The second major enhancement is the introduction of phrase analysis. This provides the ability to identify unique words and phrases (substrings), and combinations thereof, within a selected attribute. The importance of this is that it provides the ability to parse unstructured and semi-structured data and to then build data quality rules based on these. This is particularly important if you want to apply data quality rules to product data or other descriptive data that comes into the organisation in unstructured formats.
Shortly, phrase analysis will be extended by the introduction of Universal Data Libraries that will provide standardised taxonomies for things such as colours, units of measure, currencies, sizes and shapes and so on.

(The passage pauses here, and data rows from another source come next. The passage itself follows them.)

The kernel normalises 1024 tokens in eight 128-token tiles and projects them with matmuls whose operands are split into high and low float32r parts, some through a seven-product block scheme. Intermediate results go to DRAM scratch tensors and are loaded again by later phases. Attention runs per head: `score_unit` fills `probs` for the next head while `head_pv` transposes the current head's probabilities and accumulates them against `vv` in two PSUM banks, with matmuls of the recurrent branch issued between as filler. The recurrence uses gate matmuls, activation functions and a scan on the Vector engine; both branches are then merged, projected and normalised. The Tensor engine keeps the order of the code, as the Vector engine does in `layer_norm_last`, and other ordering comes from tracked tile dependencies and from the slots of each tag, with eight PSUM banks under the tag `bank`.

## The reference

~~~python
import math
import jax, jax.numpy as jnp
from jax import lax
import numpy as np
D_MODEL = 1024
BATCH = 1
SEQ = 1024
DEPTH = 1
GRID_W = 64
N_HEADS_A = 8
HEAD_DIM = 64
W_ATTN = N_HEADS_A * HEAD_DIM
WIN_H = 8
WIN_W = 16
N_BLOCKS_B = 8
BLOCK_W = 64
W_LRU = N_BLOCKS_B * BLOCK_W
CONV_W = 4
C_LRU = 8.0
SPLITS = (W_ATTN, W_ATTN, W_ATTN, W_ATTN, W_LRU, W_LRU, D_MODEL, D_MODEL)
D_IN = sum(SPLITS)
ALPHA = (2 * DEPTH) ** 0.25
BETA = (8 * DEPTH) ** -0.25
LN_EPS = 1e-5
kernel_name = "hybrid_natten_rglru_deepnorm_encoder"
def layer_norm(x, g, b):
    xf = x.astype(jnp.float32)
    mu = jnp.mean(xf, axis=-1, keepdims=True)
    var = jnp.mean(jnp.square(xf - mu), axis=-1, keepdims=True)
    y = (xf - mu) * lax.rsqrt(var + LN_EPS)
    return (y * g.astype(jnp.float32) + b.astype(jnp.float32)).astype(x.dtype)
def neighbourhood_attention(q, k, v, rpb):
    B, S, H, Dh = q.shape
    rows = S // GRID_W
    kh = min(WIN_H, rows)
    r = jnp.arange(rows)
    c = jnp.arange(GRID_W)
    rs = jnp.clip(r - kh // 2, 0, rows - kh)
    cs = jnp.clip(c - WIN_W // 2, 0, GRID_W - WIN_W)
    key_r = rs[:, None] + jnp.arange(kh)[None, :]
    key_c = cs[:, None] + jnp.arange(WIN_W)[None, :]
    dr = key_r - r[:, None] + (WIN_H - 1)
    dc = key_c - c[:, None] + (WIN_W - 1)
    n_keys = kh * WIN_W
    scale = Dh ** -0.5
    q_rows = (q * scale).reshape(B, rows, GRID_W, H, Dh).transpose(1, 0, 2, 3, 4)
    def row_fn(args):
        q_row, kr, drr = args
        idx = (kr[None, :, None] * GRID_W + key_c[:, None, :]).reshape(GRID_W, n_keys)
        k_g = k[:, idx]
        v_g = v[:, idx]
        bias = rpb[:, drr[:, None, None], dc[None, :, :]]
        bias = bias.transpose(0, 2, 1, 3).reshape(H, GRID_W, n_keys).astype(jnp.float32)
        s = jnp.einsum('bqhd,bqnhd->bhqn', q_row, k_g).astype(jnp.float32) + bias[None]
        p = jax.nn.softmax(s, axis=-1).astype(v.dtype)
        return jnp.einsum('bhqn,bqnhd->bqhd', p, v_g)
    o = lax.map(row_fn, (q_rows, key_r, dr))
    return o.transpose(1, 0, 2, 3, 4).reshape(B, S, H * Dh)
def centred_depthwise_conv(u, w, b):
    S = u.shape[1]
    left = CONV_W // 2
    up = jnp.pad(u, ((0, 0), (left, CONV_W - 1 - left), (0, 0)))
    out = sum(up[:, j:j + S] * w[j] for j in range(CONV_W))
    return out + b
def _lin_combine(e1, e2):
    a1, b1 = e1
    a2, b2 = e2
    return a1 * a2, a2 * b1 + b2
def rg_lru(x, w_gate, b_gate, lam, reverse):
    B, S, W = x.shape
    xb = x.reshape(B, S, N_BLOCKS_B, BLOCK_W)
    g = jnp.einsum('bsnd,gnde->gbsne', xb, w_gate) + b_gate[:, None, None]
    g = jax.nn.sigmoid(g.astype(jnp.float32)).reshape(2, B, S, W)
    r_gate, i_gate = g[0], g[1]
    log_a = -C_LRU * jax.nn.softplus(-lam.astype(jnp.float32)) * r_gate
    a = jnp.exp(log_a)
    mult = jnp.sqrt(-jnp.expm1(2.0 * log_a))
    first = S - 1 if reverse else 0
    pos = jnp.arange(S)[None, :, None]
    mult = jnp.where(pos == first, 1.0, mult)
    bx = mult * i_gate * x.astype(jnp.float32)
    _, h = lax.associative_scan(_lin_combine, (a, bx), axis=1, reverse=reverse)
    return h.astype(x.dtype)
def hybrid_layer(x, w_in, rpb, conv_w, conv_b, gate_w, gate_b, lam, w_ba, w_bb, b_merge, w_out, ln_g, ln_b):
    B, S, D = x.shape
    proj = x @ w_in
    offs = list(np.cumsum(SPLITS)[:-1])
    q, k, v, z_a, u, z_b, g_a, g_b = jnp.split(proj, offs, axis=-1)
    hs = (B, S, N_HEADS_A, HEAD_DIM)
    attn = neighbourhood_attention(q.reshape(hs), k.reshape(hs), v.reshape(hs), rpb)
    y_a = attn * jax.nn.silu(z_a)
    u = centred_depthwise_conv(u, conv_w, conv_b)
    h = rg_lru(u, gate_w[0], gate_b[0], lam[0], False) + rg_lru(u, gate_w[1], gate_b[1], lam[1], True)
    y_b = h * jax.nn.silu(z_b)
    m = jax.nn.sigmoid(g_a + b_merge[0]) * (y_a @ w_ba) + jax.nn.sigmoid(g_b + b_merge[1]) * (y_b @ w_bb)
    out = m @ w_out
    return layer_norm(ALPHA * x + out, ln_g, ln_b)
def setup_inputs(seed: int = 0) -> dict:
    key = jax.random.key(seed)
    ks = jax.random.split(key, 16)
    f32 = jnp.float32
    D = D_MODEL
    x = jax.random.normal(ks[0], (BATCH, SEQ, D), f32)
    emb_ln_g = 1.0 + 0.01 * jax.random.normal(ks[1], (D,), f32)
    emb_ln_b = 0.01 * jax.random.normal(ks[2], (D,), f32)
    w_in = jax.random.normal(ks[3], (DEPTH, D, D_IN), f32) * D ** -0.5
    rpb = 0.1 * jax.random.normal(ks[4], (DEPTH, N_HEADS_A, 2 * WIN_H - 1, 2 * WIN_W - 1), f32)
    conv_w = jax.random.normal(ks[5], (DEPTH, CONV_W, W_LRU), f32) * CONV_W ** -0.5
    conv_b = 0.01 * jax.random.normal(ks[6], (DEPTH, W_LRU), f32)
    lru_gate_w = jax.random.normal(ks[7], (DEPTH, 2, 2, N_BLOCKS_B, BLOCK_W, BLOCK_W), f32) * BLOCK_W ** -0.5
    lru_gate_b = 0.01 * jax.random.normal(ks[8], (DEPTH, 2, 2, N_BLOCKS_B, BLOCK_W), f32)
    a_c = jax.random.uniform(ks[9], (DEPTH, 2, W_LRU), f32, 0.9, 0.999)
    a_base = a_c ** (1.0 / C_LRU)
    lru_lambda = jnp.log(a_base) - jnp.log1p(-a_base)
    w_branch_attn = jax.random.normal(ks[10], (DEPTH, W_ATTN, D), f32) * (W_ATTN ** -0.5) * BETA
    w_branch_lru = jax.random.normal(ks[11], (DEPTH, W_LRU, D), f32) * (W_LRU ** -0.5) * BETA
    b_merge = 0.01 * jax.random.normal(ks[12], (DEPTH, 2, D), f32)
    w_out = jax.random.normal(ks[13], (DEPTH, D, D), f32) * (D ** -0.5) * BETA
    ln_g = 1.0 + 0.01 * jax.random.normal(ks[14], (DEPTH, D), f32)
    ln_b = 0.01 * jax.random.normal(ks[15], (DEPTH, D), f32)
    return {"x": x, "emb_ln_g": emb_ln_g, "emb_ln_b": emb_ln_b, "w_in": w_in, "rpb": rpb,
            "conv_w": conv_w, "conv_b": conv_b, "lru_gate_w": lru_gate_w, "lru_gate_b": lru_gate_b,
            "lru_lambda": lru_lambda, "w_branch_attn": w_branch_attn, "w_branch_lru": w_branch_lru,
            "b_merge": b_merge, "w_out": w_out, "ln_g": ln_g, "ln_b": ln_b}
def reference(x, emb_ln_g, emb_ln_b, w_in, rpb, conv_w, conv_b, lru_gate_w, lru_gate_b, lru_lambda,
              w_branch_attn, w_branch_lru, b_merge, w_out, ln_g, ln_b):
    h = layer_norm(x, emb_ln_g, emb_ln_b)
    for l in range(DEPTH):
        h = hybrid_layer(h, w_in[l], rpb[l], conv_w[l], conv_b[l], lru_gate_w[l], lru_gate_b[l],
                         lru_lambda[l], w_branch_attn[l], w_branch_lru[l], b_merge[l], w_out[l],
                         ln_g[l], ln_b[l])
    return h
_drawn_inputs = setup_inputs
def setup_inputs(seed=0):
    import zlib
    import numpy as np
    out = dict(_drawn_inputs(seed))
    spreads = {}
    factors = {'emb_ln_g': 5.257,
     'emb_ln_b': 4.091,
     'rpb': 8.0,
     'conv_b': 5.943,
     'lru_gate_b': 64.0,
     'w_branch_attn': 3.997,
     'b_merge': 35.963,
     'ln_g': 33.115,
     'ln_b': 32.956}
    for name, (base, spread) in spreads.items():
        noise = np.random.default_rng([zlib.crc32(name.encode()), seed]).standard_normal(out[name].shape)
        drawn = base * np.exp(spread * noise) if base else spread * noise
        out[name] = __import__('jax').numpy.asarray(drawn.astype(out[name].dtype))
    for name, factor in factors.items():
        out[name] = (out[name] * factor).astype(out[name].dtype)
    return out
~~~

Although the core libraries will be in English at first, you will be able to customise these libraries so that you can automatically recognise that blau = bleu = blue for example.

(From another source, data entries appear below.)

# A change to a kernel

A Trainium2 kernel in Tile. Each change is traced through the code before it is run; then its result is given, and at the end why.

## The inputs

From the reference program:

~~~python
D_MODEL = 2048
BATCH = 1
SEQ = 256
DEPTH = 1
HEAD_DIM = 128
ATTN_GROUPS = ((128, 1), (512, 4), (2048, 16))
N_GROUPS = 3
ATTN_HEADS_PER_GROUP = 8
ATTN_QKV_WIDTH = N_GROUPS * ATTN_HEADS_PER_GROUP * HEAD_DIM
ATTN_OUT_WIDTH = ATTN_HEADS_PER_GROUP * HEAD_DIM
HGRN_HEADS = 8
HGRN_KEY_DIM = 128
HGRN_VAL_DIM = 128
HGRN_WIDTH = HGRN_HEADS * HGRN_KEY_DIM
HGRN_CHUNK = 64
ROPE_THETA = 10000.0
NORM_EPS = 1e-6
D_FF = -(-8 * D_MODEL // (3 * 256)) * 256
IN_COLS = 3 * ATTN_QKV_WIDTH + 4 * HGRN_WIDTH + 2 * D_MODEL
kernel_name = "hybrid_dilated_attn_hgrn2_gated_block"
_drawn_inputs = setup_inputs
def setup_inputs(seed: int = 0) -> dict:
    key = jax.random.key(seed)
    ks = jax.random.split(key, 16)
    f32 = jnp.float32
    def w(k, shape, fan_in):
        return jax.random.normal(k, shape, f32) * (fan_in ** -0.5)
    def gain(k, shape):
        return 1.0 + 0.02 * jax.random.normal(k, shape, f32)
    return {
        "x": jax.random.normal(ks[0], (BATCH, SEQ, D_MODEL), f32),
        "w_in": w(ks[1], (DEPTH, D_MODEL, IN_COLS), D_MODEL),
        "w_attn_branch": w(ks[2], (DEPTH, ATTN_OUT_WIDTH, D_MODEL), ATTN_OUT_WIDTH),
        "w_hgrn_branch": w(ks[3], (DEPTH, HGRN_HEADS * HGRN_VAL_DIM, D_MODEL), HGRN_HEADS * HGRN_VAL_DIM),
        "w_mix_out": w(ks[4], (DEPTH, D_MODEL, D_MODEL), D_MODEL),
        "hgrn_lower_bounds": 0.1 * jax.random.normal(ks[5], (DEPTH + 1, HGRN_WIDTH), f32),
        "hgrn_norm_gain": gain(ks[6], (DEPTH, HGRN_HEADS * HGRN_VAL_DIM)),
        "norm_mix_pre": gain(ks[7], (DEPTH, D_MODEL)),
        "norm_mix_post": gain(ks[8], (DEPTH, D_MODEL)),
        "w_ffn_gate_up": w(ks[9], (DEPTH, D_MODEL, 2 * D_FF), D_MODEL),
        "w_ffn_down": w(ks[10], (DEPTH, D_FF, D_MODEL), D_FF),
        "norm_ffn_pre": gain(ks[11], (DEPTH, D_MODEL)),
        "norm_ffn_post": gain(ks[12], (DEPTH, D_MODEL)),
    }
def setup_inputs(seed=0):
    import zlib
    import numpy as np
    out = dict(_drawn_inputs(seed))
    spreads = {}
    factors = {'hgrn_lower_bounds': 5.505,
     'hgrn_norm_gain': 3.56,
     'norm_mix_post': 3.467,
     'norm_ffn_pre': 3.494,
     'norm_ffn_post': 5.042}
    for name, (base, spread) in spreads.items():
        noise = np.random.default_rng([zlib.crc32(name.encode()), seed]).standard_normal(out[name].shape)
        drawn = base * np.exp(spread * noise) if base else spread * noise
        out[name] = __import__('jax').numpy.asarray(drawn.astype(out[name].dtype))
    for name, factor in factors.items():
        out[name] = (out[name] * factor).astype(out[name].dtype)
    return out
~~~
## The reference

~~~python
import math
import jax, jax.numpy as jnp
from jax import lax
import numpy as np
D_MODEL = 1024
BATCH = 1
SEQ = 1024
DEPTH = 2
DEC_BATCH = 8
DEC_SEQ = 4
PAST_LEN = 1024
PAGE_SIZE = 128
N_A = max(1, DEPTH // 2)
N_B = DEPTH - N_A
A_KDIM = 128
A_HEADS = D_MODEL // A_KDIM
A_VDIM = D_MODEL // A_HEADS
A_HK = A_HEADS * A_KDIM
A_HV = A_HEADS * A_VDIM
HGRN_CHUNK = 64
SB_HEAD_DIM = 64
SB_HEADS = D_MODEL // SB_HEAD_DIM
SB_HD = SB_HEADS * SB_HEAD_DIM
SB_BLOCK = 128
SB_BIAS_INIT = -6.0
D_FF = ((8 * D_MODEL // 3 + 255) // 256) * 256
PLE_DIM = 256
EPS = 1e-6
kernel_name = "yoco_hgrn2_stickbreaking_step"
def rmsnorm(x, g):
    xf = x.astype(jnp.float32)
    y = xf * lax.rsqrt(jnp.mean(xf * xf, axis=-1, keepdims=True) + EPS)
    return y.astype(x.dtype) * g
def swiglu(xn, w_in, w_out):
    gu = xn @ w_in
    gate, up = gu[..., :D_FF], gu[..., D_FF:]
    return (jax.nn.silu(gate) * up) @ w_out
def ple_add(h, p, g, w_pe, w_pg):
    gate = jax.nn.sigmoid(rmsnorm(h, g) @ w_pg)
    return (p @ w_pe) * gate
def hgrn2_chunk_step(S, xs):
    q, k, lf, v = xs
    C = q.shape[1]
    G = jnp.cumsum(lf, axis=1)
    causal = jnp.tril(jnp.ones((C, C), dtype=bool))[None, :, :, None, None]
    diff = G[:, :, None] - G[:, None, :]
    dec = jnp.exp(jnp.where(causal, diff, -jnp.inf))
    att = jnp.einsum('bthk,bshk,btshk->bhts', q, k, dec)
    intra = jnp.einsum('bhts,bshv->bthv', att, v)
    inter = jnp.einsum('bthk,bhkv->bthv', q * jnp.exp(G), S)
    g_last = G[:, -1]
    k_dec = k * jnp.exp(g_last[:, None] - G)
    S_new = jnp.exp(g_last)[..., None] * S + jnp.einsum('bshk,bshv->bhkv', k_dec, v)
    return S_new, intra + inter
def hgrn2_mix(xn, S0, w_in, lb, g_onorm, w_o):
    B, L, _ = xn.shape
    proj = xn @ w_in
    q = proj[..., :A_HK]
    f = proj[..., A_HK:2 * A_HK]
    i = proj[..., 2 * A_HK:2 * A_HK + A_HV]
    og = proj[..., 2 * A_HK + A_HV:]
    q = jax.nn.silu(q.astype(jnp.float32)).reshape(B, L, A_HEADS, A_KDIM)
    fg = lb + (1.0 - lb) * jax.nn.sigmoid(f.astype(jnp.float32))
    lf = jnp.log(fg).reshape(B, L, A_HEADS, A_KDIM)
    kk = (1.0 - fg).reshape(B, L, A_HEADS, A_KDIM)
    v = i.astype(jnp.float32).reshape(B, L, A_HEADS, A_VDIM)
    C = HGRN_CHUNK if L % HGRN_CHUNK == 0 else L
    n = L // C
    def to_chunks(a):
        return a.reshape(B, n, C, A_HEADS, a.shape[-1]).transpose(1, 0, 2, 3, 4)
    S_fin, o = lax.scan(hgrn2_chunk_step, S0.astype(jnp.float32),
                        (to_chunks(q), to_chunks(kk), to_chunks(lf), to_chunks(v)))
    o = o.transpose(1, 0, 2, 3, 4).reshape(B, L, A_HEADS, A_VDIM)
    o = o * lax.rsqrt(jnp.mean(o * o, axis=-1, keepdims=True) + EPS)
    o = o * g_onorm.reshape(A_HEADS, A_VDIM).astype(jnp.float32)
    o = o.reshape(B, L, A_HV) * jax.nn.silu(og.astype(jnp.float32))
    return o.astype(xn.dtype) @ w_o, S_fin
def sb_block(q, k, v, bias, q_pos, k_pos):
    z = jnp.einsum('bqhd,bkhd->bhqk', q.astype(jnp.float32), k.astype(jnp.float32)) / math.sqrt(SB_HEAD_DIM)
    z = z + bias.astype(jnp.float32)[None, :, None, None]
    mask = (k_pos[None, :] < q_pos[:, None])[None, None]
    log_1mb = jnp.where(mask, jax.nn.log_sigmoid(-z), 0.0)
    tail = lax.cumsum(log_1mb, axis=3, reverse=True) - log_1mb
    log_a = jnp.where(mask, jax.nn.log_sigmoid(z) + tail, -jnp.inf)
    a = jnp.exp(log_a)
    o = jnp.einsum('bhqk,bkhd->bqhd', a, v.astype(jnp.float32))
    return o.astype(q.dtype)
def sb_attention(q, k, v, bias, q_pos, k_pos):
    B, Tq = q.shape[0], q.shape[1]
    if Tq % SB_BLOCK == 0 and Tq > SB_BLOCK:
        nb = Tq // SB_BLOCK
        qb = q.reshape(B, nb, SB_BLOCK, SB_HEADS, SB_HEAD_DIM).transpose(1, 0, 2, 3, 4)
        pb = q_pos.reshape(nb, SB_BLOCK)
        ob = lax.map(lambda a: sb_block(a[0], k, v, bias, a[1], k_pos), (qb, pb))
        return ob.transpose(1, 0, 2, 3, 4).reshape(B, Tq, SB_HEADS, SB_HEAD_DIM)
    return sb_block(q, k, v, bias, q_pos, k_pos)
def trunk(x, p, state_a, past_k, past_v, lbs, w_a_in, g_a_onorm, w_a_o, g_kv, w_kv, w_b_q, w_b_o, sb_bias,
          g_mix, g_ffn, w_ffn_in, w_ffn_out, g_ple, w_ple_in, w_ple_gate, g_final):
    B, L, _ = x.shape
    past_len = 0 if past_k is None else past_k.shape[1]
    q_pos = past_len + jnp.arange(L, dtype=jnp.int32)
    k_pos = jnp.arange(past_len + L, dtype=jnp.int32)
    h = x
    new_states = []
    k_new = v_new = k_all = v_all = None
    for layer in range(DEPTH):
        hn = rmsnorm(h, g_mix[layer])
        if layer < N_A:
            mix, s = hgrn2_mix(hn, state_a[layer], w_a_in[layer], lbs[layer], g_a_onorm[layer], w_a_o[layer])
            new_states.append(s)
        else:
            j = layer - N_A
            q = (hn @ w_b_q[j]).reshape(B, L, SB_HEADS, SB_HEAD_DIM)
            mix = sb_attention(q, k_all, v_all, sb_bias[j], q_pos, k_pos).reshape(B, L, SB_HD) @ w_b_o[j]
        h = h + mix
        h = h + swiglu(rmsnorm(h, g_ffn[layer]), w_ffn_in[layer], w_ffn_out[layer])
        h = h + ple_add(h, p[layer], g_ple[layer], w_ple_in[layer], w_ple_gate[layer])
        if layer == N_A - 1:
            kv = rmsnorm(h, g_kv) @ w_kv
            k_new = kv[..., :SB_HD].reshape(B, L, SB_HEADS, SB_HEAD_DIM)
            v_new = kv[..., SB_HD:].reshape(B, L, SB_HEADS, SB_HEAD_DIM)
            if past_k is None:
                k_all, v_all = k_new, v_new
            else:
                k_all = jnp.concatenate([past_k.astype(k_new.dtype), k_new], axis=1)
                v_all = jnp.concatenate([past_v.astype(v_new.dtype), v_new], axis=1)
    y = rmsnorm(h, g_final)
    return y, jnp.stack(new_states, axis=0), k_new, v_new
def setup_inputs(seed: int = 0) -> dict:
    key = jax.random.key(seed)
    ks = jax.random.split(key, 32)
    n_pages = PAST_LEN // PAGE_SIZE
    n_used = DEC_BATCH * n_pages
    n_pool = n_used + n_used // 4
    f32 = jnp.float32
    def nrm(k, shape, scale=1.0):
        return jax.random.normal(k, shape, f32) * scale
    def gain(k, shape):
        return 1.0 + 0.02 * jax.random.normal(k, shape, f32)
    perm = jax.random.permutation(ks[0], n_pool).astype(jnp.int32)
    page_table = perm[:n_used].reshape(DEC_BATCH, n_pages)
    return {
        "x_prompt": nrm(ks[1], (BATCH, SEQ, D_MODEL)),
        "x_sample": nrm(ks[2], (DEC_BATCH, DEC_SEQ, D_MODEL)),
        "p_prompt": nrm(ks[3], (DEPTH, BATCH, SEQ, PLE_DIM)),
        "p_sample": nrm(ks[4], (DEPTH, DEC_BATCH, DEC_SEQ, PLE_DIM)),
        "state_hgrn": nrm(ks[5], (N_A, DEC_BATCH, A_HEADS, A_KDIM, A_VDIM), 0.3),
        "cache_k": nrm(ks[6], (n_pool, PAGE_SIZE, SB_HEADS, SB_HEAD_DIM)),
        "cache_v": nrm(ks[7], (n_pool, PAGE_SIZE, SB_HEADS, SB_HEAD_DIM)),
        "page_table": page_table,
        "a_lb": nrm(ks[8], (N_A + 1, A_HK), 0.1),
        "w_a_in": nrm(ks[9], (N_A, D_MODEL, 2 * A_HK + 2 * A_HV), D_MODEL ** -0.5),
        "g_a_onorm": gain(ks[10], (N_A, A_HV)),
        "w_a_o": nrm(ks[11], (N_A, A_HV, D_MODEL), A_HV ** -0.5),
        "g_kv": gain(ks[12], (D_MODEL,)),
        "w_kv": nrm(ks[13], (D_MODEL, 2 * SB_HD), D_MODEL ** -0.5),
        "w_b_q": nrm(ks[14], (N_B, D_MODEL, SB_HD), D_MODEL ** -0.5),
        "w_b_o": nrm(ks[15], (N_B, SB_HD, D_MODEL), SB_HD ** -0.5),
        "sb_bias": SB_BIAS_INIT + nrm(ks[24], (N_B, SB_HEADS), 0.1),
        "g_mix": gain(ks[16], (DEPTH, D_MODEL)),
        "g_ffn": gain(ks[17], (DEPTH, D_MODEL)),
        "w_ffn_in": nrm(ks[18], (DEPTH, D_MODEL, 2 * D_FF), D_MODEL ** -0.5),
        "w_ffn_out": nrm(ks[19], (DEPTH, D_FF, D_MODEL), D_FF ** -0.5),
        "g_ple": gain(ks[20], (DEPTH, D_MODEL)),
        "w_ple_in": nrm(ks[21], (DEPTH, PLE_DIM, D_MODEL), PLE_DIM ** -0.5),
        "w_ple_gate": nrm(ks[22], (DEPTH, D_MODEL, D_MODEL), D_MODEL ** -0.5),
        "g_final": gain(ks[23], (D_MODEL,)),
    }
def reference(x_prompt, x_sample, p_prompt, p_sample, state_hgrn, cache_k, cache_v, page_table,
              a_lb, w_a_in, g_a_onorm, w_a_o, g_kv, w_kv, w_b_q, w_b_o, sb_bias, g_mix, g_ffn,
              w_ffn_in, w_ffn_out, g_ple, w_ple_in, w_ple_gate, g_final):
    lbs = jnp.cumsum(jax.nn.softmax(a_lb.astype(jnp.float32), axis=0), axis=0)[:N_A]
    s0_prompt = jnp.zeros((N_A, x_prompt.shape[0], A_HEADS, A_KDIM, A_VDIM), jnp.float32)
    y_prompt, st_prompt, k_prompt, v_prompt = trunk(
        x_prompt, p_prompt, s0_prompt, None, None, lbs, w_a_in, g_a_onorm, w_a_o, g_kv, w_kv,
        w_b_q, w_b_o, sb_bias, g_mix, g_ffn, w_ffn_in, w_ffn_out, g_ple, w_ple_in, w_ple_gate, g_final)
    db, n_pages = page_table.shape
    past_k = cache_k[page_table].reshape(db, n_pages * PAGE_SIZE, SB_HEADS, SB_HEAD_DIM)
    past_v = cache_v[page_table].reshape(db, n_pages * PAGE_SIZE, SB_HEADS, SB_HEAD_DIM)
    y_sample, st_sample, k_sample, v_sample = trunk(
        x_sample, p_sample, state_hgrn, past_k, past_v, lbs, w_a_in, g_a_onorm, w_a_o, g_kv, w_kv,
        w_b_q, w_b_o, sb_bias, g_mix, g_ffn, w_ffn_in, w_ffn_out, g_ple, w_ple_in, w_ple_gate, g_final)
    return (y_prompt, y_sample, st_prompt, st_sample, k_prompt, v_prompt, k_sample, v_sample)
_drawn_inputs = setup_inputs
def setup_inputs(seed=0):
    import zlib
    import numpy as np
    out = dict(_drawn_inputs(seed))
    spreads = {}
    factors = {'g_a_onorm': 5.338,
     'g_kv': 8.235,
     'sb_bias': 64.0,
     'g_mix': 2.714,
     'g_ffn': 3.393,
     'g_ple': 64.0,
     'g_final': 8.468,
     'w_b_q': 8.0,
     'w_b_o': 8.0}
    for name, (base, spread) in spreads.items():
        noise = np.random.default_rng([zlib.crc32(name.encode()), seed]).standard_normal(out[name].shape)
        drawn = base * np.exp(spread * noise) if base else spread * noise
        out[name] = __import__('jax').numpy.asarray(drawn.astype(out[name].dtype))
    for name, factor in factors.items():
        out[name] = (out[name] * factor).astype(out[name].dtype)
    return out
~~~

In addition, the company has opened up the Metabase so that customers and partners can more easily integrate data quality and profiling processes into their applications and in order to provide a foundation for interactive report building. Through this API, for example, customers can easily incorporate metadata from Trillium, such as profiling results or business rules, into broader metadata repositories or other applications.
Finally, this release sees the introduction of time series analysis. Previously, you could only take snapshots of quality information but, with time series support, trending becomes possible so that you can monitor data quality and profiling statistics over time.
Anyway, so much for the major new features (there are a number of smaller ones as well) in version 11. Now I want to focus more on strategy.
There are two types of data quality vendor: pure plays (like Trillium) and those integrated with ETL tools.
As far as pure plays in the market are concerned, most of these (apart from Trillium) are smaller companies that specialise in a particular area such as real-time data quality (embedding data quality into call centre applications) or product data quality, for example. In contrast, Trillium is recognised as an enterprise-wide solution, providing the tools and content to support data quality needs across a wide range of business applications, data domains, and implementation types. However, there is more to it than that: by choosing the smaller suppliers of point solutionswhether for price or because they offer deeper capabilities in a specific areayou will end up having multiple data quality tools when it might be better to have a single solution that did everything, even if, in some circumstances, it wasn’t quite the best thing since sliced bread.
Now, this may seem like the traditional integrated solution versus best-of-breed argument. Some people like one, some people like the other. However, in the case of data quality it is not quite as simple as that because using a data quality platform such as Trilliums allows you to reuse business rules across both real-time and batch processes, and across different application environments. Further, if we consider the implementation of data governance then one of the precepts involved would be the adoption of common data quality standards across the organisation, which is best facilitated by using a common platform and reusable rules.